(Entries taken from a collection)
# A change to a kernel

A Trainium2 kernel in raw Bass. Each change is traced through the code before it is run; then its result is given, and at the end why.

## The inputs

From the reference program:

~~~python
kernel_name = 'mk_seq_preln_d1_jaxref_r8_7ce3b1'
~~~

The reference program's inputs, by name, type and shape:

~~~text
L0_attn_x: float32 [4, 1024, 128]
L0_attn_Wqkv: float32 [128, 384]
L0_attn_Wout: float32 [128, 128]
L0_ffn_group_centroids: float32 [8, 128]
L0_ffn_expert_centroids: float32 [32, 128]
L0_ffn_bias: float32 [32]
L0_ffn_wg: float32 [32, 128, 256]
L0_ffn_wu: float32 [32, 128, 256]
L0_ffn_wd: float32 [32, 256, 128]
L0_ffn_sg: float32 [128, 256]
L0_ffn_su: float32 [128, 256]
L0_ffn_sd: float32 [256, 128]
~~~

What is being asked:
The required output is the full set of entries, reproduced verbatim.

Written response:
# A change to a kernel

A Trainium2 kernel in raw Bass. Each change is traced through the code before it is run; then its result is given, and at the end why.

## The inputs

From the reference program:

~~~python
kernel_name = 'mk_seq_preln_d1_jaxref_r8_7ce3b1'
~~~

The reference program's inputs, by name, type and shape:

~~~text
L0_attn_x: float32 [4, 1024, 128]
L0_attn_Wqkv: float32 [128, 384]
L0_attn_Wout: float32 [128, 128]
L0_ffn_group_centroids: float32 [8, 128]
L0_ffn_expert_centroids: float32 [32, 128]
L0_ffn_bias: float32 [32]
L0_ffn_wg: float32 [32, 128, 256]
L0_ffn_wu: float32 [32, 128, 256]
L0_ffn_wd: float32 [32, 256, 128]
L0_ffn_sg: float32 [128, 256]
L0_ffn_su: float32 [128, 256]
L0_ffn_sd: float32 [256, 128]
~~~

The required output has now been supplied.